**Aim of the exercise**
Search the material for the string "scores" and copy each line where it occurs.

**Material provided**

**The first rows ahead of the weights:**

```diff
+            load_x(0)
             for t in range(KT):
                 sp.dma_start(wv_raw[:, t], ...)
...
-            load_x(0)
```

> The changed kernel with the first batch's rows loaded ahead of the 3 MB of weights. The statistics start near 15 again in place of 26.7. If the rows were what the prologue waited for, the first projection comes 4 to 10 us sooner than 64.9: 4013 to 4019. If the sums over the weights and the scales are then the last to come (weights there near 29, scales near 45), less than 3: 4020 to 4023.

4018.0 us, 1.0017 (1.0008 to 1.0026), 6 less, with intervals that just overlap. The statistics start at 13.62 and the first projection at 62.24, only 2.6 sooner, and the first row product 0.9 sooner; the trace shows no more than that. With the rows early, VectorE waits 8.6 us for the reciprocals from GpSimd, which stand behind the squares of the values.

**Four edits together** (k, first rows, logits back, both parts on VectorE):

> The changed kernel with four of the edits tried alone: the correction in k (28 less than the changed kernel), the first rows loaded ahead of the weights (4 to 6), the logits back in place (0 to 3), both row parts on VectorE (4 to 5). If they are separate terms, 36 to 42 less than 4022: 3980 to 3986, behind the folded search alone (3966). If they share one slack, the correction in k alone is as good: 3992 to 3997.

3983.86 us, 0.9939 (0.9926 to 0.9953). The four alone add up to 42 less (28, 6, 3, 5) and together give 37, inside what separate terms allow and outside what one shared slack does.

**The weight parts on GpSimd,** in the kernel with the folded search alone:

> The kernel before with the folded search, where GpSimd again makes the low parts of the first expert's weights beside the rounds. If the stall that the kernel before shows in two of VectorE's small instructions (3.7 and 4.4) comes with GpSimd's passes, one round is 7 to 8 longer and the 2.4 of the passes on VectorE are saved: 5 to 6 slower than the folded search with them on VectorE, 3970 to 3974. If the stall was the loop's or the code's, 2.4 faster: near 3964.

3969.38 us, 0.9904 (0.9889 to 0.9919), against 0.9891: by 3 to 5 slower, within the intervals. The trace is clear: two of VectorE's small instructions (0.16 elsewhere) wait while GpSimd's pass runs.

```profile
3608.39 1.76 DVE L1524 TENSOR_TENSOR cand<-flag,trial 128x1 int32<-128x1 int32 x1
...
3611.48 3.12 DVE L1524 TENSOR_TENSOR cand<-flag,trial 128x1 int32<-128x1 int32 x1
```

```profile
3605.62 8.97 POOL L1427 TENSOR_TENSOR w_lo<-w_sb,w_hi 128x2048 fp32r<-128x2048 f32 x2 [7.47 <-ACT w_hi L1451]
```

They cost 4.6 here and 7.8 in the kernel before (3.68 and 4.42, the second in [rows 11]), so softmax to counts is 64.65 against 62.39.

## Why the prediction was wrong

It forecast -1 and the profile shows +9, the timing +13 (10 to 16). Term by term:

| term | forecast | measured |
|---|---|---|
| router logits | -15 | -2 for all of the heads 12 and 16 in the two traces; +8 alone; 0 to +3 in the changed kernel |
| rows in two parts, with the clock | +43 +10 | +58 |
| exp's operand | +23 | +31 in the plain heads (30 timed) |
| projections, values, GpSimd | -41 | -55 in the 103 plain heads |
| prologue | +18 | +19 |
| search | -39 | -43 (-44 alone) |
---
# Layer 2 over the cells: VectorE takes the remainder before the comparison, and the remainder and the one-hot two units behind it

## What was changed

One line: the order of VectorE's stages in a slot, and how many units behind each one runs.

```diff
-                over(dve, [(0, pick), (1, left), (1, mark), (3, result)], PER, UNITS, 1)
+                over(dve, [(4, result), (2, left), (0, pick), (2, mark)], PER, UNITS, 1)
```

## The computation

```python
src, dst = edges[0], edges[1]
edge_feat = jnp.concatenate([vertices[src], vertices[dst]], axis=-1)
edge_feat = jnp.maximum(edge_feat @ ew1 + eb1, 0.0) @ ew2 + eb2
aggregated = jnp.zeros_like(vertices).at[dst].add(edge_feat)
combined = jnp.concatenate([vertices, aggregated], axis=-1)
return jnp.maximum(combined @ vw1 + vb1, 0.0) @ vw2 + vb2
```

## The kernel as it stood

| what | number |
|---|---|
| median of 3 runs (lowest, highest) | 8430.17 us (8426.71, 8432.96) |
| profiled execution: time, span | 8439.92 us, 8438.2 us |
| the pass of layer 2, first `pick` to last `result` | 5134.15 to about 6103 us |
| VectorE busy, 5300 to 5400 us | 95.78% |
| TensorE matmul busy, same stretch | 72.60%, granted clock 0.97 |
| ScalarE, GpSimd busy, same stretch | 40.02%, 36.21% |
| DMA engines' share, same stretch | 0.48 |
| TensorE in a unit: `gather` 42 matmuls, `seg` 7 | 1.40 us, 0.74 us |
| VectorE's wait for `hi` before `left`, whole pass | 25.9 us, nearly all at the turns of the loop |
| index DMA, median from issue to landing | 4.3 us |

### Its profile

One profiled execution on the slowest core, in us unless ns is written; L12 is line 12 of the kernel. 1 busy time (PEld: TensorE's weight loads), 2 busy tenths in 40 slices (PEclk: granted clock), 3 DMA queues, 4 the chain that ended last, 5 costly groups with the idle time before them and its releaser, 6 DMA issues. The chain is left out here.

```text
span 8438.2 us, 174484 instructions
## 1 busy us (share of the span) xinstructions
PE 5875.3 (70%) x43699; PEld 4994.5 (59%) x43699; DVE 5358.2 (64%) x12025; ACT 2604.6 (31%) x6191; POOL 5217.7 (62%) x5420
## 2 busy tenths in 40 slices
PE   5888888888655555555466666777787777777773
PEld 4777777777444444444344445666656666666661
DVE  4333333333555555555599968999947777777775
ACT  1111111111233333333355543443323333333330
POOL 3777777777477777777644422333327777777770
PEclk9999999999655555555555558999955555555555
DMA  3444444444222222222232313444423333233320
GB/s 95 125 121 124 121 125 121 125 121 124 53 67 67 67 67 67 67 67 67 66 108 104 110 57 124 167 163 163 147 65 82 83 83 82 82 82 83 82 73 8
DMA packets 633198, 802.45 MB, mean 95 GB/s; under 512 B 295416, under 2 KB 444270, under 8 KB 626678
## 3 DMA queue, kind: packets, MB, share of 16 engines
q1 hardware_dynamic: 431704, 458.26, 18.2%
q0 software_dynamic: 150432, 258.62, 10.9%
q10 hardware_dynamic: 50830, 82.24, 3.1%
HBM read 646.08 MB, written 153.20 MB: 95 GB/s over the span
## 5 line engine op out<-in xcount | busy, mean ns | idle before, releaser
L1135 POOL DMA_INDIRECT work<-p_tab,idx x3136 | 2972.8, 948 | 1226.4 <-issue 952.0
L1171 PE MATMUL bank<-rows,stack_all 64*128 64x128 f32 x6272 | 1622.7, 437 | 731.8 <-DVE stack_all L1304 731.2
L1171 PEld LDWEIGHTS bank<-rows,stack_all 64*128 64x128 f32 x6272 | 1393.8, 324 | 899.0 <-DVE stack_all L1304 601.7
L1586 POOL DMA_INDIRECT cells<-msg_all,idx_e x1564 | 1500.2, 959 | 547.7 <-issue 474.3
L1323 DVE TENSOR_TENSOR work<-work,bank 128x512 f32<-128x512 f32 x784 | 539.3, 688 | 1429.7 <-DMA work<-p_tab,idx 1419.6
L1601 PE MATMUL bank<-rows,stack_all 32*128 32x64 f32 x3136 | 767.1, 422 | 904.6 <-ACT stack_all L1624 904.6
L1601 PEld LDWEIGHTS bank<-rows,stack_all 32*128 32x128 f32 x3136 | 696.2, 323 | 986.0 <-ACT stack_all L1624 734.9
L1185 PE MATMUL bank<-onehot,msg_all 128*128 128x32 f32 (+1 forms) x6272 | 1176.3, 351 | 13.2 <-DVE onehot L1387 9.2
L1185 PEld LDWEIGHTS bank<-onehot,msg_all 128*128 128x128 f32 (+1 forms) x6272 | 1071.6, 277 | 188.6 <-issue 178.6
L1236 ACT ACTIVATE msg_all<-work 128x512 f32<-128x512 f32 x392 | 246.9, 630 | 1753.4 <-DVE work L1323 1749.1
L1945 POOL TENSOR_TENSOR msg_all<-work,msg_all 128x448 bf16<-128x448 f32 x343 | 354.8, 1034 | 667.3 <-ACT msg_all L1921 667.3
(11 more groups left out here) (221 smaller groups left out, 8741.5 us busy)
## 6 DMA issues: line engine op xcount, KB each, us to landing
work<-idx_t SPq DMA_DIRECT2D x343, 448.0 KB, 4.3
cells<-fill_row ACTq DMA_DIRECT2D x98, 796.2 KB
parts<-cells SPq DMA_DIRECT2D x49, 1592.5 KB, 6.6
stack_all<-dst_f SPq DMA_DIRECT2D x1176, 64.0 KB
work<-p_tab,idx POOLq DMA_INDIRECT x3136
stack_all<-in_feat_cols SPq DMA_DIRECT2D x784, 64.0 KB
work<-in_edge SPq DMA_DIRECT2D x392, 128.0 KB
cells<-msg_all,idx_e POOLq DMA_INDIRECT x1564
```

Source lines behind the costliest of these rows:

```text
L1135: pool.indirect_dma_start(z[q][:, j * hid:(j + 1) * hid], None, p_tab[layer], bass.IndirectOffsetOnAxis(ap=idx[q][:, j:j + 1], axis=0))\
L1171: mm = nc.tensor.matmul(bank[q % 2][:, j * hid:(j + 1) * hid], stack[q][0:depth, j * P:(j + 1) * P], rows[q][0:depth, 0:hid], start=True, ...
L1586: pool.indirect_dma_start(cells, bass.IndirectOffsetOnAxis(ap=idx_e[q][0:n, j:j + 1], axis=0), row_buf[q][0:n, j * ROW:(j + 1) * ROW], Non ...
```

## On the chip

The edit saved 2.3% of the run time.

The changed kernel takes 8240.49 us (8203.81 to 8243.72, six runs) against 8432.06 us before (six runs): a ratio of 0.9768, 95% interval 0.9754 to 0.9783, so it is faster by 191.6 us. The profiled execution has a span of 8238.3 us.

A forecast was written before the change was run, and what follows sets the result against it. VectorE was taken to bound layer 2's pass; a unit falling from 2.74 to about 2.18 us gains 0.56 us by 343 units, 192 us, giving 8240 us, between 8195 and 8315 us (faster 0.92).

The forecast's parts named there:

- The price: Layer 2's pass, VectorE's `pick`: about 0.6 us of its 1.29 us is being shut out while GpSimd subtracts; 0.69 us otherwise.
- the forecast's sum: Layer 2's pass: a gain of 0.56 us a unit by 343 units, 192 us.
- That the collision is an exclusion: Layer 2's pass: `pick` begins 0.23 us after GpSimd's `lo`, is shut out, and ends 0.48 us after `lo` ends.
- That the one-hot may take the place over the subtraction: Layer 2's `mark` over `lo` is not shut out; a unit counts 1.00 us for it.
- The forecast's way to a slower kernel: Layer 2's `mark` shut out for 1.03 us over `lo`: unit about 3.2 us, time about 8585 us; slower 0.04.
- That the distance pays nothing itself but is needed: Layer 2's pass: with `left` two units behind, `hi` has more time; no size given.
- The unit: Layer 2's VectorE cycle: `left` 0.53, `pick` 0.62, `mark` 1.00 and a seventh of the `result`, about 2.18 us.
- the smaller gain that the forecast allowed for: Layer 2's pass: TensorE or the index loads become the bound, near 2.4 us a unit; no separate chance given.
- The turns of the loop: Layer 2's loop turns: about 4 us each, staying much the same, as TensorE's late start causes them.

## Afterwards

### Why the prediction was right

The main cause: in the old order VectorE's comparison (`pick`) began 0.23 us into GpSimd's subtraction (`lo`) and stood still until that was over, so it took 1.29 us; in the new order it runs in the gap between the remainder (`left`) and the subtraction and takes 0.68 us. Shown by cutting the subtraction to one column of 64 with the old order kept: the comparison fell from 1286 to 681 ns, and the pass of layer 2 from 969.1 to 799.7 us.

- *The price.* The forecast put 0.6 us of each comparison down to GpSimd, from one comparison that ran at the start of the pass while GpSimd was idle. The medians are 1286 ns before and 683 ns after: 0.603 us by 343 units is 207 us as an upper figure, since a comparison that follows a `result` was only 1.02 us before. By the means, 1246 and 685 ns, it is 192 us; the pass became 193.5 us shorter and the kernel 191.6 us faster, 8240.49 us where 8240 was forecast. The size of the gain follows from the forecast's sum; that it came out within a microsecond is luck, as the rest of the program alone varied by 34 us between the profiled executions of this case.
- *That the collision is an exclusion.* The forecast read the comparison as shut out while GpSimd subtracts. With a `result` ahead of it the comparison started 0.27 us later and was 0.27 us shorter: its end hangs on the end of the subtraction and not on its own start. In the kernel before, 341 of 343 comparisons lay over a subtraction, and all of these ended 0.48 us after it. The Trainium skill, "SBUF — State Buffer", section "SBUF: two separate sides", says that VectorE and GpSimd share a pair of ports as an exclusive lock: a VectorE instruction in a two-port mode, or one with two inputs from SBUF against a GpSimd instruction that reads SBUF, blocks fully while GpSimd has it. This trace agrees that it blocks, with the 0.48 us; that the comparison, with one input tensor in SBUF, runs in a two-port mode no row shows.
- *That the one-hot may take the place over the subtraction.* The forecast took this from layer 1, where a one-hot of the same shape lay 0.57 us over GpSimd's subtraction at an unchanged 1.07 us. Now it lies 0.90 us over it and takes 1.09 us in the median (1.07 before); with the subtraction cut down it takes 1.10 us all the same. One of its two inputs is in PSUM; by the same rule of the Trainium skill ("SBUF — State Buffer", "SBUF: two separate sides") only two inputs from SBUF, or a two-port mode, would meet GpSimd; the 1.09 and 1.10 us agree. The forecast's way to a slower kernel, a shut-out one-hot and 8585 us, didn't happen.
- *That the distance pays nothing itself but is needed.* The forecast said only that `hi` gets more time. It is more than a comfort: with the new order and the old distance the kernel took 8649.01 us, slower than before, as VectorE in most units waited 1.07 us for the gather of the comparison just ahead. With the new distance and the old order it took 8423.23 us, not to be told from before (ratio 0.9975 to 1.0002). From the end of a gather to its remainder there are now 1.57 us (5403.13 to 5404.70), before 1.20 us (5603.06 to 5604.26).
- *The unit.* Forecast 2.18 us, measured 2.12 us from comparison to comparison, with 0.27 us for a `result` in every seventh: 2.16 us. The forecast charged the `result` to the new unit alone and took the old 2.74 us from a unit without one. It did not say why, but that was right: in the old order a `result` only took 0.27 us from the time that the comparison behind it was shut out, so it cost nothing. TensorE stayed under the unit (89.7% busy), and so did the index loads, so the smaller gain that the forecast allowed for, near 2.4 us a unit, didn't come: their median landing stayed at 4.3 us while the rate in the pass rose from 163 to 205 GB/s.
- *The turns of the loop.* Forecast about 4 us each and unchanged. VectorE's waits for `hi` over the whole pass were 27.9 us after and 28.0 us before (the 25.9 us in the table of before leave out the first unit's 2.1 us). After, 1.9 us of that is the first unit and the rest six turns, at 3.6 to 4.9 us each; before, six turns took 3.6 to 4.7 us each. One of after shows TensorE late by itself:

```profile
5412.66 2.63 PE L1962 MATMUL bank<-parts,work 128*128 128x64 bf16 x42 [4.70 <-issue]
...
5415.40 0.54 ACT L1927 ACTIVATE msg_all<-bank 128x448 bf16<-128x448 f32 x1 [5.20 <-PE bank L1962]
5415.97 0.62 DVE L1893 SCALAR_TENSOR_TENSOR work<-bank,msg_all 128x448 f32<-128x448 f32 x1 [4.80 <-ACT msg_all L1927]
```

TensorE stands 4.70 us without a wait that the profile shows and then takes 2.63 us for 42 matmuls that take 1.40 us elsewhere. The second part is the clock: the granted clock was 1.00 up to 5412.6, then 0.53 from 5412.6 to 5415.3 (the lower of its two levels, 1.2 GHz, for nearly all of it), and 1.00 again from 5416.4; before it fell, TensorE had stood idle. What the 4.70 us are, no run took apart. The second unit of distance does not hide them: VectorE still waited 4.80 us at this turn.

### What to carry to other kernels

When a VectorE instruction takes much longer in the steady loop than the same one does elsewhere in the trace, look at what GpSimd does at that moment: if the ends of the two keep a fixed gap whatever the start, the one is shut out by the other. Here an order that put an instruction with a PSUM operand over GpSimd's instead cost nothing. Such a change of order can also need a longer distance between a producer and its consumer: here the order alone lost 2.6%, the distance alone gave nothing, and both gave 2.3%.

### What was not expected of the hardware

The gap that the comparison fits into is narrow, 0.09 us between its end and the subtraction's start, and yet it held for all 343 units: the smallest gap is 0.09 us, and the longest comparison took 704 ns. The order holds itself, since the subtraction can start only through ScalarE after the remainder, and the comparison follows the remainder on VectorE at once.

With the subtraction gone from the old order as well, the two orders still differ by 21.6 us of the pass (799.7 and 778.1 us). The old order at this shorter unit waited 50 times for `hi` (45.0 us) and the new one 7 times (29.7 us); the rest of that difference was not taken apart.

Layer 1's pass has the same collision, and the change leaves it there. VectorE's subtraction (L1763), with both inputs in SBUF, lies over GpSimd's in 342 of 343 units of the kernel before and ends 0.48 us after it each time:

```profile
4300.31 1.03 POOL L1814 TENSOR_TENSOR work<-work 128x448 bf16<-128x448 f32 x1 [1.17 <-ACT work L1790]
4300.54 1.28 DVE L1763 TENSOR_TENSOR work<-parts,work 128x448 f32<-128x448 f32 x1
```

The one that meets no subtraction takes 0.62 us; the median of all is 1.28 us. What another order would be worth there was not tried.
==
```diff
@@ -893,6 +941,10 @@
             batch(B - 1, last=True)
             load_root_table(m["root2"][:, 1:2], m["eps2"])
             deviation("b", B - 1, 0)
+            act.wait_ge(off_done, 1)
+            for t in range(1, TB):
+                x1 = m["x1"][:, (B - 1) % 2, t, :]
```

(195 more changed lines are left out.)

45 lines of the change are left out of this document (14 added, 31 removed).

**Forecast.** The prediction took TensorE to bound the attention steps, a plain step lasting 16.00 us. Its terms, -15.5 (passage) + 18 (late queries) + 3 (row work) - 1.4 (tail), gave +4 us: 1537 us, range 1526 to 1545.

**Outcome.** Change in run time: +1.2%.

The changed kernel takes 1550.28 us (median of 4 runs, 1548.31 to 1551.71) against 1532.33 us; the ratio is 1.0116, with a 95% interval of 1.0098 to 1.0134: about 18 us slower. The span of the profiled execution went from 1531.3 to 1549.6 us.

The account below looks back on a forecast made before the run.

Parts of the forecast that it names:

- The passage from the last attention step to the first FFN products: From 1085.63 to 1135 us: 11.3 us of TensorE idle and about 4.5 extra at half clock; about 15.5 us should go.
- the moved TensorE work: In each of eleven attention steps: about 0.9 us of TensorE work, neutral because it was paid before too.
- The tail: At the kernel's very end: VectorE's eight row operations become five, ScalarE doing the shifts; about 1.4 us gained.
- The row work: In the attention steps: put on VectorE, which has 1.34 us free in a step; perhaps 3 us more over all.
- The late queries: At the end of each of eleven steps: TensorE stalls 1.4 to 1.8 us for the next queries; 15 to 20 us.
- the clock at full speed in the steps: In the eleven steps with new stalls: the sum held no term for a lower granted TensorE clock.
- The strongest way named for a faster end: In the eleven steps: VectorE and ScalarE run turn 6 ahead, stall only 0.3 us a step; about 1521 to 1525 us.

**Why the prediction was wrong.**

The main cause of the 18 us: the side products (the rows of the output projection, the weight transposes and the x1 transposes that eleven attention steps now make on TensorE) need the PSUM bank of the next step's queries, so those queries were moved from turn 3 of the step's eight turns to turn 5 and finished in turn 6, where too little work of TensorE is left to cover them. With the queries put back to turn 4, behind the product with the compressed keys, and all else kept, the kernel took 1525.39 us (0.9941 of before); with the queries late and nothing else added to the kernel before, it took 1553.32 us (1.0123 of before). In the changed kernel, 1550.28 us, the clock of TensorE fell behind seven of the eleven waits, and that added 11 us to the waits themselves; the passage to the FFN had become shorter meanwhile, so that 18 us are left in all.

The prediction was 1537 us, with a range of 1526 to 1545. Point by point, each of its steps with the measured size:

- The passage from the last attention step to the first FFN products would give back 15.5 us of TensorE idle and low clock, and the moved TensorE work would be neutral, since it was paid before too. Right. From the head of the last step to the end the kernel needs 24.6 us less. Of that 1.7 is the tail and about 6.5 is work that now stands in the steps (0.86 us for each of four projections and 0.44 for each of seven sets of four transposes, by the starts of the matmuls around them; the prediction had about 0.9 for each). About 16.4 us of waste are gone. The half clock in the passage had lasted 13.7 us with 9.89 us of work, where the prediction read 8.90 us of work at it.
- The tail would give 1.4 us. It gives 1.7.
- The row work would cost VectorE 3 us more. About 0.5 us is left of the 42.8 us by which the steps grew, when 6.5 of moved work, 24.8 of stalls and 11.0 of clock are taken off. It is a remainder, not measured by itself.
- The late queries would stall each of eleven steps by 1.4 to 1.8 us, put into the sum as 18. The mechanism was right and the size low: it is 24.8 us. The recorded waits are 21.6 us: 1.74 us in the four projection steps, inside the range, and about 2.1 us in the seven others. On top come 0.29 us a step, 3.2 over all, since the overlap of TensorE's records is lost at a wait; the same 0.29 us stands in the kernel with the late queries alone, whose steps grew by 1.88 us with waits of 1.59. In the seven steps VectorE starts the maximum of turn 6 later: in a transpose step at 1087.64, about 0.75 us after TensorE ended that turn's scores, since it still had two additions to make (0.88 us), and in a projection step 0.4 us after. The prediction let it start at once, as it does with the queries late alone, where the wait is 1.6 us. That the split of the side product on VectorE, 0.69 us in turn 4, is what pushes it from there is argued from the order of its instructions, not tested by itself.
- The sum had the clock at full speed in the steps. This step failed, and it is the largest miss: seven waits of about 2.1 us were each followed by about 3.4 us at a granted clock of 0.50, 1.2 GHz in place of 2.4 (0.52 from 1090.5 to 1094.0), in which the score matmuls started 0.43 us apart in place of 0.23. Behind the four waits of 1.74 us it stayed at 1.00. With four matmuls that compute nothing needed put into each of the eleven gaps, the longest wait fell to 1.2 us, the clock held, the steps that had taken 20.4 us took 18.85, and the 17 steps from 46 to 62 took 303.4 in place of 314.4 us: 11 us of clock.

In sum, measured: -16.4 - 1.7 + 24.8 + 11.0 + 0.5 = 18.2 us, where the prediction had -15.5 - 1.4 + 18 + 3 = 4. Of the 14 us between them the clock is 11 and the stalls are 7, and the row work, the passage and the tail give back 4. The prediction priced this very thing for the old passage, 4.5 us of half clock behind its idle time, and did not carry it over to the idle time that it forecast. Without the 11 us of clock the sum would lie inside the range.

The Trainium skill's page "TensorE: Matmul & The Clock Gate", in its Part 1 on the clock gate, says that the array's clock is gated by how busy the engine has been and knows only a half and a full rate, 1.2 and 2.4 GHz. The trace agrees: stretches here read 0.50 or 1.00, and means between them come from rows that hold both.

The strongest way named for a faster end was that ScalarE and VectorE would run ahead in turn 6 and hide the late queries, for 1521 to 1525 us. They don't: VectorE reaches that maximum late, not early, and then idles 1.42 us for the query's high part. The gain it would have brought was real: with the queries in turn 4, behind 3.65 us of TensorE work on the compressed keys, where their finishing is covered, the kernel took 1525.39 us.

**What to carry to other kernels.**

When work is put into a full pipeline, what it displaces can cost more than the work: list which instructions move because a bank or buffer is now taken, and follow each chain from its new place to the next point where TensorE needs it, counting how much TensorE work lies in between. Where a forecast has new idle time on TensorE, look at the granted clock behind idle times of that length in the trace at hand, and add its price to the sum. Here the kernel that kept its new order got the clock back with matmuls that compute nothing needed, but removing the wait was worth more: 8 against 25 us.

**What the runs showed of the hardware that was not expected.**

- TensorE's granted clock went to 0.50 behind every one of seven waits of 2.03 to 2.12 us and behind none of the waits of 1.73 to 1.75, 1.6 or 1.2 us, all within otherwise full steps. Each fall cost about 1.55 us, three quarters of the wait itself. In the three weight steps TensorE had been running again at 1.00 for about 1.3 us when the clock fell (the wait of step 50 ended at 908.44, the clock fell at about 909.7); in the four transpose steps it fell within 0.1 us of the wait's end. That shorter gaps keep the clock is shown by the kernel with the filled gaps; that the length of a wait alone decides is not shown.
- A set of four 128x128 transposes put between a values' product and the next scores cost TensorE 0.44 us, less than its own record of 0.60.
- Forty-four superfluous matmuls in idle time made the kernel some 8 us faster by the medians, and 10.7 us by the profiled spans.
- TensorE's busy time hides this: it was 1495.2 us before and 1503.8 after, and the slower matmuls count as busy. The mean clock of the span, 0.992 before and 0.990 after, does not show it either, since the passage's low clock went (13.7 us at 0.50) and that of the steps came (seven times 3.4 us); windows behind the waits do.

**Response**
- The late queries would stall each of eleven steps by 1.4 to 1.8 us, put into the sum as 18. The mechanism was right and the size low: it is 24.8 us. The recorded waits are 21.6 us: 1.74 us in the four projection steps, inside the range, and about 2.1 us in the seven others. On top come 0.29 us a step, 3.2 over all, since the overlap of TensorE's records is lost at a wait; the same 0.29 us stands in the kernel with the late queries alone, whose steps grew by 1.88 us with waits of 1.59. In the seven steps VectorE starts the maximum of turn 6 later: in a transpose step at 1087.64, about 0.75 us after TensorE ended that turn's scores, since it still had two additions to make (0.88 us), and in a projection step 0.4 us after. The prediction let it start at once, as it does with the queries late alone, where the wait is 1.6 us. That the split of the side product on VectorE, 0.69 us in turn 4, is what pushes it from there is argued from the order of its instructions, not tested by itself.
- A set of four 128x128 transposes put between a values' product and the next scores cost TensorE 0.44 us, less than its own record of 0.60.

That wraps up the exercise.